Anita Nair is an India-born novelist. Born in Kerala in 1966, Anita is a B.A. in English Language and Literature. She started her career in the field of advertising, but was always actively writing for magazines.

Nair’s preferred genres include short stories, poetry, essays, crime fiction, romance, and children’s literature.

Her most notable works include The Better Man, Ladies Coupe, Mistress, and Lessons in Forgetting. She has received numerous awards and accolades for her contributions to contemporary literature.

She resides in Bengaluru with her husband and son.


Eating Wasps is a collection of ten stories woven into one.

Sreelakshmi is a successful writer. Having received the Kerala Sahitya Akademi award and been an accomplished zoology professor, she inexplicably commits suicide at thirty-five. Everyone seems to have their own theory. However, death fails to deliver the salvation she craves for as part of her mortal body is found tucked in the false cabinet of a closet by someone she cared for.

Fifty-two years later, Sreelakshmi is freed from her prison. She finds herself in a resort on the banks of river Nila. She has passed through the hands of nine other women and experienced their stories in the process.

An excerpt from Eating Wasps by Anita Nair

Urvashi, Megha, Nazma, Rupa, Molly, Theresa, Brinda, Liliana, and Maya have their own stories of sexual and mental abuse, physical attacks, social prejudices, stalking, unfaithful husbands, extramarital affairs, depression, and online bullying. And so does Sreelakshmi.


Eating Wasps is a brilliantly written novel. The characterization of both the protagonists, Sreelakshmi and Urvashi, is remarkable. Every subplot in the novel is emotional and thought-provoking.

Anita Nair has brought together the myriad issues that plague women across age groups, religions, and social classes. She has convincingly driven home the point that most victims are too ashamed and scared to share their pain, choosing to suffer in silence. No one can help them unless they muster the courage to speak up.

Nair also deserves credit for how seamlessly she has transitioned from one story to another. Despite being a collection of several unrelated stories, the book somehow feels like one unified tale.


Despite its fascinating plot, most of the content of Eating Wasps is fairly clichéd.

The story hardly has any novelty about it. Most narratives go along rather predictable lines after the first couple of paragraphs. The glaring absence of stories with a happy ending doesn’t aid the reading experience, either.


When the train began to move and everyone settled down, she pulled the top part of the burkha away from her face. She heard the collective gasp of horror. Her melted face, the stretched-out skin of her neck, were not easy to look at.

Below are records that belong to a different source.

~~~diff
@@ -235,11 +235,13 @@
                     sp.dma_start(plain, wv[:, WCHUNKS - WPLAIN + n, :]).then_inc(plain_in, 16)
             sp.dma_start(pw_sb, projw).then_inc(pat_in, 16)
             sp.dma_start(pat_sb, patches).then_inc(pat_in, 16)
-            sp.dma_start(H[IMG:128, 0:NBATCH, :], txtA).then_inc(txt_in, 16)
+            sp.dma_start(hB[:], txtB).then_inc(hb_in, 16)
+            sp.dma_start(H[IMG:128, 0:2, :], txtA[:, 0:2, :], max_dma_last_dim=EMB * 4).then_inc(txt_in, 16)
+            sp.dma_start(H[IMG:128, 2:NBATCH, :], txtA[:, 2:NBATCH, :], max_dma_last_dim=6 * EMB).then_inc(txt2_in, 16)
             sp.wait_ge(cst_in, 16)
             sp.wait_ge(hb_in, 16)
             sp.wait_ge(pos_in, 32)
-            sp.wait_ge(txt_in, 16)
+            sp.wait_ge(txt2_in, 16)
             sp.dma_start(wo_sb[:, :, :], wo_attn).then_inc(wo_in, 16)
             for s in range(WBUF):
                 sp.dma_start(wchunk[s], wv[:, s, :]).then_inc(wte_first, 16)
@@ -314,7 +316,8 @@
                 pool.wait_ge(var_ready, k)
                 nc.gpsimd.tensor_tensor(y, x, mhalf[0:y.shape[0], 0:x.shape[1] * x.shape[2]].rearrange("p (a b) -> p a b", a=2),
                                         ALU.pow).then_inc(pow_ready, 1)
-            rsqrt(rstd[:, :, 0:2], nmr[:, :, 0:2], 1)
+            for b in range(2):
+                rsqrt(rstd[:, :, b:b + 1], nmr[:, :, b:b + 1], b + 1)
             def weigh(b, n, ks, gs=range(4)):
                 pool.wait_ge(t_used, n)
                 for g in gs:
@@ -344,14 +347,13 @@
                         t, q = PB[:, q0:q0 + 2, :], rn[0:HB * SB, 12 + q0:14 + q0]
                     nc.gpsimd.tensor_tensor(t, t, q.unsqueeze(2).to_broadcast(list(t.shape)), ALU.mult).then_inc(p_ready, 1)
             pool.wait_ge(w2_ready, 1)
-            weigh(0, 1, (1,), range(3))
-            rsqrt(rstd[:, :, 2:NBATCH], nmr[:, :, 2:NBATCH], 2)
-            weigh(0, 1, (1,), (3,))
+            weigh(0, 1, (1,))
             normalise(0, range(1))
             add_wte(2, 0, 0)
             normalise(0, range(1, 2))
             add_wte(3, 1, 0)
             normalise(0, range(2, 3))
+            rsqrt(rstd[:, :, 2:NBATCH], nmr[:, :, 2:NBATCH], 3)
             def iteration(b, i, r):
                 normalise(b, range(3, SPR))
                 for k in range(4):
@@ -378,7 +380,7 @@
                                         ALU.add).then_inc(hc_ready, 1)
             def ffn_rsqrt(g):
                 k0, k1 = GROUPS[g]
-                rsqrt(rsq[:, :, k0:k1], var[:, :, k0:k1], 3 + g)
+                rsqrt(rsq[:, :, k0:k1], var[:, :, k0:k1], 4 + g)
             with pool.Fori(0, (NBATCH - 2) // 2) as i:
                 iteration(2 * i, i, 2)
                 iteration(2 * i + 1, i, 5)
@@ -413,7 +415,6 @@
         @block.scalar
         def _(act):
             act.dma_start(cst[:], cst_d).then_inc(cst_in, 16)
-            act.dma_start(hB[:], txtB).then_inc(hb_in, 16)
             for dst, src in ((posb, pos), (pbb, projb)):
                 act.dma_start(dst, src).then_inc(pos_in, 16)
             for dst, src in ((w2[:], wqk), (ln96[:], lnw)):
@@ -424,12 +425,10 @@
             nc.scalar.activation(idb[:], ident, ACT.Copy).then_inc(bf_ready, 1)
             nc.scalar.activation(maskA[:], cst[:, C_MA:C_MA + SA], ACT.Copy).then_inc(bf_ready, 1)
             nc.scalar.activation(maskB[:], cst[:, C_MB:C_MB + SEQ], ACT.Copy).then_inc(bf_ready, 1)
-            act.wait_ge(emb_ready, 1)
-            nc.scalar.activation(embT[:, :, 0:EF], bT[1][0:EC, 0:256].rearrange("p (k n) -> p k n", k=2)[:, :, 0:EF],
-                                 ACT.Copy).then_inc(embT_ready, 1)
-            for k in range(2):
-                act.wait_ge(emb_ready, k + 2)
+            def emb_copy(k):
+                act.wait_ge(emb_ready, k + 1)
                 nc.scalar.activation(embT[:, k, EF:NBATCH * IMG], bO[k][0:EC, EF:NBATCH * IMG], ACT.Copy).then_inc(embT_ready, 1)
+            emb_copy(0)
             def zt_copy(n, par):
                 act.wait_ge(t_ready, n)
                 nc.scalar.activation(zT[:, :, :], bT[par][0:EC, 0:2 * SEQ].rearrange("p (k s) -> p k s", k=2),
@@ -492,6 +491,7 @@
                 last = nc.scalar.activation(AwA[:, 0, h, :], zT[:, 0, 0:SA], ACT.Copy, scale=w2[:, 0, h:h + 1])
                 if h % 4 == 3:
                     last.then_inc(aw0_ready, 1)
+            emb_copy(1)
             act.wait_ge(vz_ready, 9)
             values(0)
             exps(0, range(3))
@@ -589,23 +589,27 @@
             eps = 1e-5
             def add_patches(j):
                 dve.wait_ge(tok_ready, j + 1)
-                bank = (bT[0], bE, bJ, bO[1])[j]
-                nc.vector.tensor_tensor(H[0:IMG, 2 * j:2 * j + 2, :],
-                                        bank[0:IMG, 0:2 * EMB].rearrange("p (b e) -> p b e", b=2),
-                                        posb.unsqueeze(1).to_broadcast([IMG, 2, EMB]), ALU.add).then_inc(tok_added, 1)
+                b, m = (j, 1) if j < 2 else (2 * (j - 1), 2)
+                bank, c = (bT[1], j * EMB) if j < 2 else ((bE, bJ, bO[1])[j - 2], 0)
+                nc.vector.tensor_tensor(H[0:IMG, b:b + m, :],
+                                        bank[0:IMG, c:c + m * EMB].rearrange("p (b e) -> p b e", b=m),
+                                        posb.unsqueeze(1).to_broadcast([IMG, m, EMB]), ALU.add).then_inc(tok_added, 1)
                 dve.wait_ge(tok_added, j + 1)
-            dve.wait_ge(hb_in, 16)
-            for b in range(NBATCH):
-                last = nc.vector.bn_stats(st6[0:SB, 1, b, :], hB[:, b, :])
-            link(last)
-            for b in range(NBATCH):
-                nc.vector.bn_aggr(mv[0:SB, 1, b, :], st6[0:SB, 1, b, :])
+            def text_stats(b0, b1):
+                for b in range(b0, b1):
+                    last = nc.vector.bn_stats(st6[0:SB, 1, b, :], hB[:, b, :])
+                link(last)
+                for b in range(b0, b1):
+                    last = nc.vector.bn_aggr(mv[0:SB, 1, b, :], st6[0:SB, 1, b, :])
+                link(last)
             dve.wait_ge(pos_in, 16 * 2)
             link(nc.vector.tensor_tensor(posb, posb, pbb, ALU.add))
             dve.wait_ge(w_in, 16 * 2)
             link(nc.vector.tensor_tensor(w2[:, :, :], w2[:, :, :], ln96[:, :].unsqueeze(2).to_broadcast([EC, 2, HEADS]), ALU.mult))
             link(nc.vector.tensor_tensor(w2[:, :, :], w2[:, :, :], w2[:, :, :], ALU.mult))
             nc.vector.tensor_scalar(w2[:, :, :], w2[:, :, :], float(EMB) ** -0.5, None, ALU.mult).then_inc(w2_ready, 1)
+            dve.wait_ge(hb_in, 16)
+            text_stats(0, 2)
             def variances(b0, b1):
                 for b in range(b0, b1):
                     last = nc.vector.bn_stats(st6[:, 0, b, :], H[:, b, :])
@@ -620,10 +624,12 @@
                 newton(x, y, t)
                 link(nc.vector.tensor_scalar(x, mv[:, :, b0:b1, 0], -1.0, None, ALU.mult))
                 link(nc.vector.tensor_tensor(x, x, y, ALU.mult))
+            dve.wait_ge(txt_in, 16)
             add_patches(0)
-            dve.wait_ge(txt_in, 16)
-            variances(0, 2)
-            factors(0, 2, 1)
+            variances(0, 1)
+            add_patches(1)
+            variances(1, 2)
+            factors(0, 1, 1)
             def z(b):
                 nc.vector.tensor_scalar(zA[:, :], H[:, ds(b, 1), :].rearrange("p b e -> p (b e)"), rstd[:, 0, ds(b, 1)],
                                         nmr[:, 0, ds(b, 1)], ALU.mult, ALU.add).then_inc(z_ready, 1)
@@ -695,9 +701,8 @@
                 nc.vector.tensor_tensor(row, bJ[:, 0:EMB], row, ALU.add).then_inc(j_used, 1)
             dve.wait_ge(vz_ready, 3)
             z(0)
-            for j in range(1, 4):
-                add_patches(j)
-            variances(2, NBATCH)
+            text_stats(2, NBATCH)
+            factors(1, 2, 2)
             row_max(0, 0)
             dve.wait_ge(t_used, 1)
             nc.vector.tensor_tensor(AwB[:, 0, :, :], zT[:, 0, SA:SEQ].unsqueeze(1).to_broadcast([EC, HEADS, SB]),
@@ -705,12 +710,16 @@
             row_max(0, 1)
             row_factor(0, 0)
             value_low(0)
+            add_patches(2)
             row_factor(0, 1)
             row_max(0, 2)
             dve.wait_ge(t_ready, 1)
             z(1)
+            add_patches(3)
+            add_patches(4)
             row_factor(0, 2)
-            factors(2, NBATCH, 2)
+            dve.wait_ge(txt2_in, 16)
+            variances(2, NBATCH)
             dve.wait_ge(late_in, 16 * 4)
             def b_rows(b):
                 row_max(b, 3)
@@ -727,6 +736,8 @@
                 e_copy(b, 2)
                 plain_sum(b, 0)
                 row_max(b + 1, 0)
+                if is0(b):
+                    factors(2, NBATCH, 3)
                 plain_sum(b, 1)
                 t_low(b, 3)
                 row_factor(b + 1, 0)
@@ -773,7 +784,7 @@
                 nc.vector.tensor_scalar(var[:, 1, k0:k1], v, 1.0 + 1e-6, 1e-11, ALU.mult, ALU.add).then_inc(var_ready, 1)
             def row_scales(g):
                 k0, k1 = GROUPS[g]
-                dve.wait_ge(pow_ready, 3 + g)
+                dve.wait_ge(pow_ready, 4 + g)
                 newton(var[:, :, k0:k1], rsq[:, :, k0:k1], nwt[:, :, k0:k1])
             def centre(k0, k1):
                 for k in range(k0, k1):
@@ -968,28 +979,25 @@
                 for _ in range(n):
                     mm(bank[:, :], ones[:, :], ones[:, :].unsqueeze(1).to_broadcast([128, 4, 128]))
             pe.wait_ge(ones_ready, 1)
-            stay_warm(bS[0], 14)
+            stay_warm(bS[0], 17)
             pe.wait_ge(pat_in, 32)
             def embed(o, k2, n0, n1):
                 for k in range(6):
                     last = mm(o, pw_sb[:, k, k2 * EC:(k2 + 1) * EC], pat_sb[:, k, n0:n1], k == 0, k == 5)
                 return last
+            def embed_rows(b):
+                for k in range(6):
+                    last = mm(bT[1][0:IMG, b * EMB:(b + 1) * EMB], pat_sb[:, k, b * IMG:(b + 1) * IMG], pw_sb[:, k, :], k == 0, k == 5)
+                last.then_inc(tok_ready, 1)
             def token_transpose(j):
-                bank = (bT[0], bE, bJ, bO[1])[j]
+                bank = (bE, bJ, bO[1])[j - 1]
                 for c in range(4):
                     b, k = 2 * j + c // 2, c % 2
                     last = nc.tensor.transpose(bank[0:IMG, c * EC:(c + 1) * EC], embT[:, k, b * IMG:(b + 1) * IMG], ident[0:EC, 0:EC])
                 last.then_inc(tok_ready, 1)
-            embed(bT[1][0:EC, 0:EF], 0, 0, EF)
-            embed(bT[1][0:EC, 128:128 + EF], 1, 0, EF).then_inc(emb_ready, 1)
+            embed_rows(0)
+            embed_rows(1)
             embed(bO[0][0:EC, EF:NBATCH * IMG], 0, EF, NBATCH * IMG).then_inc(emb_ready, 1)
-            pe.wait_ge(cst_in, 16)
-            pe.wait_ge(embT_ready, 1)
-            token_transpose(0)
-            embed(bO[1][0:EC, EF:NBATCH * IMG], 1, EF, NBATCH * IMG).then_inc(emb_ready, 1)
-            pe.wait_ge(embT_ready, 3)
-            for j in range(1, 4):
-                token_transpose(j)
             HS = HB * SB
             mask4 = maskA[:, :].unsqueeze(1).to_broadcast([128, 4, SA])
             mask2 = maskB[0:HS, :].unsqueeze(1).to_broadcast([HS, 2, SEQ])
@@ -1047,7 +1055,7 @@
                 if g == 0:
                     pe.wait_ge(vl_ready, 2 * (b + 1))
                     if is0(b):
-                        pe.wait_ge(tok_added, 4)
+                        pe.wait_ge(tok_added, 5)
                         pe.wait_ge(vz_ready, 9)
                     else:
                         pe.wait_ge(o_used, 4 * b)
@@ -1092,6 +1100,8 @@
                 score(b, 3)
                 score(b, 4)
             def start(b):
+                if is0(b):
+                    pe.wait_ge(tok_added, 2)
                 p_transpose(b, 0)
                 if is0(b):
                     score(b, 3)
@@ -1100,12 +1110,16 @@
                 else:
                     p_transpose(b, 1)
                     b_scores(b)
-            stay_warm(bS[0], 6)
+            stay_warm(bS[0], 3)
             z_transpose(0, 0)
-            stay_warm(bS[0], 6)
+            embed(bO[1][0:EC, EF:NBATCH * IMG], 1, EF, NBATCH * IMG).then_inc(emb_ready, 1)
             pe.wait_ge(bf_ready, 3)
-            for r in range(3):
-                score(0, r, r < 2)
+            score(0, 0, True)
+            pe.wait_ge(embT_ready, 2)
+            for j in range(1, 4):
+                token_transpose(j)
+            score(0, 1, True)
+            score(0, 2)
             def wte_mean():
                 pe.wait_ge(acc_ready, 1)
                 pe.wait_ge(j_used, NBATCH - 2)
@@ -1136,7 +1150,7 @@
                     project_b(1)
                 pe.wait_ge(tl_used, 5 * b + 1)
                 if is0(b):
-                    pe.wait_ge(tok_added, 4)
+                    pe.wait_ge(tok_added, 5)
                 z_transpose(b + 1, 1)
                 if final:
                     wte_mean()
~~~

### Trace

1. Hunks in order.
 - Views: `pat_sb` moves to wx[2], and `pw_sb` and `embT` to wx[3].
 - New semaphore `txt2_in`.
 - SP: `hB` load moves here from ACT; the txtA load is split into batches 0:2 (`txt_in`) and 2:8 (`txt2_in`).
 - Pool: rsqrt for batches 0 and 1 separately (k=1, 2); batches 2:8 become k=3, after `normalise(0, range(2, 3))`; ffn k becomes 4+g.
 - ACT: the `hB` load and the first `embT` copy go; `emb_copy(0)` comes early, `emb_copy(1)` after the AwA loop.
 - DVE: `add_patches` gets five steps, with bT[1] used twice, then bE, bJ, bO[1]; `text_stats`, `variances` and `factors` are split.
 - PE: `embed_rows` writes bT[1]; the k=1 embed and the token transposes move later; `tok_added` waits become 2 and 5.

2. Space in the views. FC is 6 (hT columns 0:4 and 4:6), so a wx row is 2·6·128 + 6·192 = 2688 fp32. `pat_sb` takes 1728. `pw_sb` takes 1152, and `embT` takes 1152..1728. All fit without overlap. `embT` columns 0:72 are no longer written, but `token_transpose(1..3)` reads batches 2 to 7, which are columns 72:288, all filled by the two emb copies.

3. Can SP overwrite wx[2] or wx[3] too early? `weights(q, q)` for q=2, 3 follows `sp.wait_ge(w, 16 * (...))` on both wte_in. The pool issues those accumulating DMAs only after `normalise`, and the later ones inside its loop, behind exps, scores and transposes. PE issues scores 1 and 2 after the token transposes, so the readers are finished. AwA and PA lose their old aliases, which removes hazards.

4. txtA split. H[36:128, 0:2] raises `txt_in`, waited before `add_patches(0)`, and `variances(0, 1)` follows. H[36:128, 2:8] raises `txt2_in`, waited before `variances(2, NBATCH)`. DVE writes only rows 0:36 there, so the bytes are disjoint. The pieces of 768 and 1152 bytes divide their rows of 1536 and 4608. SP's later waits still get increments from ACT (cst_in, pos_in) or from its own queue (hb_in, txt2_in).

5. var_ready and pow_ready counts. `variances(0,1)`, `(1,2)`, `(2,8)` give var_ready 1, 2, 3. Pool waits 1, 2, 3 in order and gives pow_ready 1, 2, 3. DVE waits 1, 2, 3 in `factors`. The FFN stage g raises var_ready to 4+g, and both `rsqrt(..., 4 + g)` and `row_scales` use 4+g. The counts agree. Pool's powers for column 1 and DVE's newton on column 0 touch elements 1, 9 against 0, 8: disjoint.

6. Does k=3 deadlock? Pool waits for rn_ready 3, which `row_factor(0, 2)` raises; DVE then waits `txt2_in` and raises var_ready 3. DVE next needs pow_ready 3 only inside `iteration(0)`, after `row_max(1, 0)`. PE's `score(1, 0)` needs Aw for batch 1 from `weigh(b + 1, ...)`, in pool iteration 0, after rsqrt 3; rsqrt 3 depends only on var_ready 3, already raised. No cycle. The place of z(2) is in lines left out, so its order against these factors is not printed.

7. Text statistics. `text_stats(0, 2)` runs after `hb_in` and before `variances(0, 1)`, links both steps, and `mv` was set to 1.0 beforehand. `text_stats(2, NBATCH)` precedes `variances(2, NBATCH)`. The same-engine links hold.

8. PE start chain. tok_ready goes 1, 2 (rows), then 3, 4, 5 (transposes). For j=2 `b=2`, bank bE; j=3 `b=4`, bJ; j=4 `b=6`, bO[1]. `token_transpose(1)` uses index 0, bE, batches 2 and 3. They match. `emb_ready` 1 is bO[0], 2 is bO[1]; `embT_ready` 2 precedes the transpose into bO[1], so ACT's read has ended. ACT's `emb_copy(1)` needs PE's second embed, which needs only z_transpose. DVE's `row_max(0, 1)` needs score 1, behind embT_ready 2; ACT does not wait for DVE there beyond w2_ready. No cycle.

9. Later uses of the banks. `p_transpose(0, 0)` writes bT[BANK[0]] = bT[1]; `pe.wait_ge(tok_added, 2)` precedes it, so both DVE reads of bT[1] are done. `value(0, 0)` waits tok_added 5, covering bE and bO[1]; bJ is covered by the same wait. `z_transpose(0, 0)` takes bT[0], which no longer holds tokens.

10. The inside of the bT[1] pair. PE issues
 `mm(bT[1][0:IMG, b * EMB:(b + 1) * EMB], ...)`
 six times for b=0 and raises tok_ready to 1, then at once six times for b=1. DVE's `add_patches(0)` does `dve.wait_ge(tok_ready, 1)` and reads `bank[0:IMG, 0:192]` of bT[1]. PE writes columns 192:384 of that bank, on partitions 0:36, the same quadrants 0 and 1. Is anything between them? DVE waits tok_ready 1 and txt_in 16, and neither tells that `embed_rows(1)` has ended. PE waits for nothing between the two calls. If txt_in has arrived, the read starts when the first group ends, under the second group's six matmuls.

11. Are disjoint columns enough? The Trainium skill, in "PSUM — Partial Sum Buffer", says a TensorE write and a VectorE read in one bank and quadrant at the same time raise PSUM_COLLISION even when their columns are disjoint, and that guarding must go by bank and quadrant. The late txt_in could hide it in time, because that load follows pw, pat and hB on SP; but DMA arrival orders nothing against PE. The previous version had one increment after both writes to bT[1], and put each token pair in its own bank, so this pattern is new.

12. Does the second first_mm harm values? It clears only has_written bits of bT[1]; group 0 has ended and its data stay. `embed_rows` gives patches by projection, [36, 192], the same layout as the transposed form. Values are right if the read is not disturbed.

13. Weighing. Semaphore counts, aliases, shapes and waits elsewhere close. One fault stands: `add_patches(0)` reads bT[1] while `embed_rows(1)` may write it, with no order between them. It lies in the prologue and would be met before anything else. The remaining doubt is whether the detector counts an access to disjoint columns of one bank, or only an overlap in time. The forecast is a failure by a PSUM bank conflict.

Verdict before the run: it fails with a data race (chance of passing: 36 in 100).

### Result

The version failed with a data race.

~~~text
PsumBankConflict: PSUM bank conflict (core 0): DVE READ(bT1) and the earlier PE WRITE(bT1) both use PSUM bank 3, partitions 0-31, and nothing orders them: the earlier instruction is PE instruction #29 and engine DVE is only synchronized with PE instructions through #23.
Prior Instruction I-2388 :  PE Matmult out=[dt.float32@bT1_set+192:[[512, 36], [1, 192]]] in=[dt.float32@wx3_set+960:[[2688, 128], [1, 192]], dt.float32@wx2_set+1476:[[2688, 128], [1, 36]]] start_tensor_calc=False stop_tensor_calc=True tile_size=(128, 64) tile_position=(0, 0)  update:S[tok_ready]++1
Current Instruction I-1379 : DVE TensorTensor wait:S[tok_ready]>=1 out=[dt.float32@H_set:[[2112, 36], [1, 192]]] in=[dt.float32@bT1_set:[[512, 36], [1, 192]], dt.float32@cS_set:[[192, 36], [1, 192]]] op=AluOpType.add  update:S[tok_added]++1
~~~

The Indonesian has the first point and the next serve. It’s not the point. It’s the psychological advantage. Brinda feels an angry sob rise in her. Bitch! Bloody scheming bitch.


Ameya Score:

All things considered, Eating Wasps is nothing more and nothing less than a one-time read. Despite the foreseeable plots of most of its stories, the book is worth reading because it reminds women why they need to be kinder to themselves.